People are becoming increasingly afraid. The number of studies and reports expressing concern about the pace of technology has increased. (See a recent analysis here). In short, technology is no longer seen simply as being our friend and one can no longer scoff at the effect it will have on jobs, the environment and society as a whole. It has given birth to a rapidly growing class called the Precariat: jobless, career-less, and for a large number, even hopeless and dangerous.
Still, it’s an inexorable march that has much promise, and as with previous technology revolutions, we will adjust in time. What is of concern is that it has for some time been disrupting the relationship between capital and labour, or more broadly, owners and doers in the creation of wealth. Together with financial alchemy it has exacerbated exclusivity and inequality causing an enormous strain within humanity. Both are removing an essential conduit of wealth distribution: money in the pockets of ordinary working folk, which is the catalyst of demand and inclusive economic growth.
It is clear that technology is rapidly rewriting all of our traditional assumptions about economic constructs including some of the mad metrics we used to drive and assess the economic locomotive. Conventional theories of capitalism, socialism, and any other “ism” are becoming redundant. Yet we will vehemently argue from these perspectives with little thought of the need for a completely new inclusive economic model that can accommodate this change. (See WEF report here.)

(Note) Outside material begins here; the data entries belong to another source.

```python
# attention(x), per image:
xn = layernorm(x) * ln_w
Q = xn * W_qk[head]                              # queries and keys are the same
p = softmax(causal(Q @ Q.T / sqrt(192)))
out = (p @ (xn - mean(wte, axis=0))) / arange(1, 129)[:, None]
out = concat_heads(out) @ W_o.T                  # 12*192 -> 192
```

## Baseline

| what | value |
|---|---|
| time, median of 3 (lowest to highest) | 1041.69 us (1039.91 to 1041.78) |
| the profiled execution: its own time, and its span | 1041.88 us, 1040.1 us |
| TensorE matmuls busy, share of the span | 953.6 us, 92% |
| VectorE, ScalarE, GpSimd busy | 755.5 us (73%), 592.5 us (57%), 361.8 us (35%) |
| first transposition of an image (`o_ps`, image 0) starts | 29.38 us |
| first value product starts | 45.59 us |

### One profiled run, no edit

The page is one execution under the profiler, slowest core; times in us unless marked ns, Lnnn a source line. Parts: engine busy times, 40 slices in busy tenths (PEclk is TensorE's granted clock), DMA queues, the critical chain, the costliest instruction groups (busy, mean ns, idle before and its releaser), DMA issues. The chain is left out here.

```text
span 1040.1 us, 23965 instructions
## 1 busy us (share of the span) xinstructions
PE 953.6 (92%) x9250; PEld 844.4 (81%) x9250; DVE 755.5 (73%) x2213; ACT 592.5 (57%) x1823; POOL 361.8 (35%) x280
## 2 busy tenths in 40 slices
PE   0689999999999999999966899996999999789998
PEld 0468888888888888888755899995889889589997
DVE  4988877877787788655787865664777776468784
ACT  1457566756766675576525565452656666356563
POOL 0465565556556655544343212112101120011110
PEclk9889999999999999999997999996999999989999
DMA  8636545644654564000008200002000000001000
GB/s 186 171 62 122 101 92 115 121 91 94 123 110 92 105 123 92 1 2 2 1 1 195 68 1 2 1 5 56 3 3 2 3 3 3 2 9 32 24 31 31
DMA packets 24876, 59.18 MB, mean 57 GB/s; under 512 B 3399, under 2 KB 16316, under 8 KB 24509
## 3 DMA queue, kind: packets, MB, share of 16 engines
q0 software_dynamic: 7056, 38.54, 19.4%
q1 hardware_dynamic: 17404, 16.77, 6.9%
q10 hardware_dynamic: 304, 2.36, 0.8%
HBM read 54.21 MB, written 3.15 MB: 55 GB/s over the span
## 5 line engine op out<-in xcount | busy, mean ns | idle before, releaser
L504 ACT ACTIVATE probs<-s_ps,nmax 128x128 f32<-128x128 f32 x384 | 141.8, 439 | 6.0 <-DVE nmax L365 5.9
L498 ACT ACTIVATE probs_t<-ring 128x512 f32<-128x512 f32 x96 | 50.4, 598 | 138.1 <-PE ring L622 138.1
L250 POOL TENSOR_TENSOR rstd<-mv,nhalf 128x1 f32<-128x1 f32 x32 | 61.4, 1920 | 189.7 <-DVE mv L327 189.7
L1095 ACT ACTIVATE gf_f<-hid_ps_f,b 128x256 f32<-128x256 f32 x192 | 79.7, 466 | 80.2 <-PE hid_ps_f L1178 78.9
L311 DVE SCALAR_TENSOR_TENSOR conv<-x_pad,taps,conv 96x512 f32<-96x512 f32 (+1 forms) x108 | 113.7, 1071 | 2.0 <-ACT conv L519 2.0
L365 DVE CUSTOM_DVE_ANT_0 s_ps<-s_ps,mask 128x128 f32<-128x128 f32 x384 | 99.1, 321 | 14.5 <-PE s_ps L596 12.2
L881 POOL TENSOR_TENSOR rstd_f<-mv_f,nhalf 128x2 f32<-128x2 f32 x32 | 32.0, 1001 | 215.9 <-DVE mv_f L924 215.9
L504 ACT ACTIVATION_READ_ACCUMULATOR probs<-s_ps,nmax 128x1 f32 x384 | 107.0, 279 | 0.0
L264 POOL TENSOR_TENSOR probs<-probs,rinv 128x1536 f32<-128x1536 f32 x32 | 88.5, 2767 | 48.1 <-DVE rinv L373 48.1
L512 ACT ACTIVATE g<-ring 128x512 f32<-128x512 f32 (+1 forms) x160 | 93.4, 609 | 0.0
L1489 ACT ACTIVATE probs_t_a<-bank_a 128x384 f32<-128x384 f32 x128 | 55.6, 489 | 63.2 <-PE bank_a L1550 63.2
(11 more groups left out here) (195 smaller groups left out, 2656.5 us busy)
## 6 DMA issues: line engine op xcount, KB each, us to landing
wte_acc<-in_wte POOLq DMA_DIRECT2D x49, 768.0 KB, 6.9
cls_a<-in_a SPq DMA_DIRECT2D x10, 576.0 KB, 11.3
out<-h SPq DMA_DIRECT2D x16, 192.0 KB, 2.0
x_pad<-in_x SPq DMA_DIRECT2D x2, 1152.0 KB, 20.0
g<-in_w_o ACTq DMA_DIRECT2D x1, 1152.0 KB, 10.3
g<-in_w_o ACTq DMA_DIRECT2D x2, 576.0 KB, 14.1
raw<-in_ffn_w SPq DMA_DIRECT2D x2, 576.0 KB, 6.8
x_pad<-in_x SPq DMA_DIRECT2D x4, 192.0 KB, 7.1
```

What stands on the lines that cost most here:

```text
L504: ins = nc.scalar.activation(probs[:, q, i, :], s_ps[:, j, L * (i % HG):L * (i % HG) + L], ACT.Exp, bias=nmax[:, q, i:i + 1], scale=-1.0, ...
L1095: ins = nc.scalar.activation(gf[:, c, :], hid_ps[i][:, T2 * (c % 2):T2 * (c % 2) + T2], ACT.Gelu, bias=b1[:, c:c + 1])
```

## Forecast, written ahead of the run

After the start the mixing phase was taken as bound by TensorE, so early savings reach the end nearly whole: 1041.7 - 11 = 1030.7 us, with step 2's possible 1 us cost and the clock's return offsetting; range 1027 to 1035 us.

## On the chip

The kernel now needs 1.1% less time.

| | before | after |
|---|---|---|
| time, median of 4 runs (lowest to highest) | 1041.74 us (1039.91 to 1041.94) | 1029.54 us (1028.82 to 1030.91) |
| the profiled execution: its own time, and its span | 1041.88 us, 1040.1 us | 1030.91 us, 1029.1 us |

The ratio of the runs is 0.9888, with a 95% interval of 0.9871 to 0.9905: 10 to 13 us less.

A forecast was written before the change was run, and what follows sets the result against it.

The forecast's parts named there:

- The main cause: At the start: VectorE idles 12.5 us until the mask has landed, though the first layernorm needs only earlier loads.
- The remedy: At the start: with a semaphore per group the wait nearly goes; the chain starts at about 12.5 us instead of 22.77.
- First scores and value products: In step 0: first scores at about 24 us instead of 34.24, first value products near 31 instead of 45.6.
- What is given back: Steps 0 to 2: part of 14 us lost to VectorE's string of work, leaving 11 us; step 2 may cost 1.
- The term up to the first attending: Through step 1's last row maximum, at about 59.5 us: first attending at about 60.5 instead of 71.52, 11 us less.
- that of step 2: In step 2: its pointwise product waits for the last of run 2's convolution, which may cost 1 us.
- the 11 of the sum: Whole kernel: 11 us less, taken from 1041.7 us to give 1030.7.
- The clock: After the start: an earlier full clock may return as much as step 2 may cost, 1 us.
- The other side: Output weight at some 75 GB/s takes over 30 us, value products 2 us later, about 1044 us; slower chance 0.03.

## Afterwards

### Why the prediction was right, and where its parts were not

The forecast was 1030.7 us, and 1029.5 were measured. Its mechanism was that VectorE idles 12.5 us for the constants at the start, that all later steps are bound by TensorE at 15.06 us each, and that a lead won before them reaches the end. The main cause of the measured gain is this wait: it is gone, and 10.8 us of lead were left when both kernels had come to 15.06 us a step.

There are many other trends one could cite that will affect us for decades to come. Many will take issue with me because I have omitted climate change as the most important shift of all facing our species. It is true that humanity’s impact on the environment is rupturing harmony with nature. But I have not dealt with it because no-one can really be sure if humanity alone will cause an environmental apocalypse, or whether some or other major event, even extinction, will not be caused by nature itself or a cosmic roll of the dice. In addition, it could be argued that what we are doing to the environment is an effect and not a cause of the other three.
So what prompted the uplifting headline that we are living in a “momentous time”?
On a personal note it is not only because advancing age guarantees one of an endurance sell by date, but also because one can only marvel, and perhaps even be entertained by the individual threads of this splendid tapestry: those that babble about Nkandla, a falling rand, a gyrating Alsi, a raucous parliament, a comic red beret, legacy tantrums and so many more. In the end, and informed by a hindsight of many years, they become little more than that ambient, hypnotic and meditational murmuring you hear on a long distance flight.
A step back and the splendour is revealed: a species at a cross-roads facing a simple choice between its two main instinctive driving forces, that of survival or empathy. I believe that we have for too long assumed that survival trumps empathy; that they are even mutually exclusive. They are the same. They are one moment. The latter is just far nobler. It’s what sets us apart and accounts for our majesty as a species.
That is the lesson of this momentous time.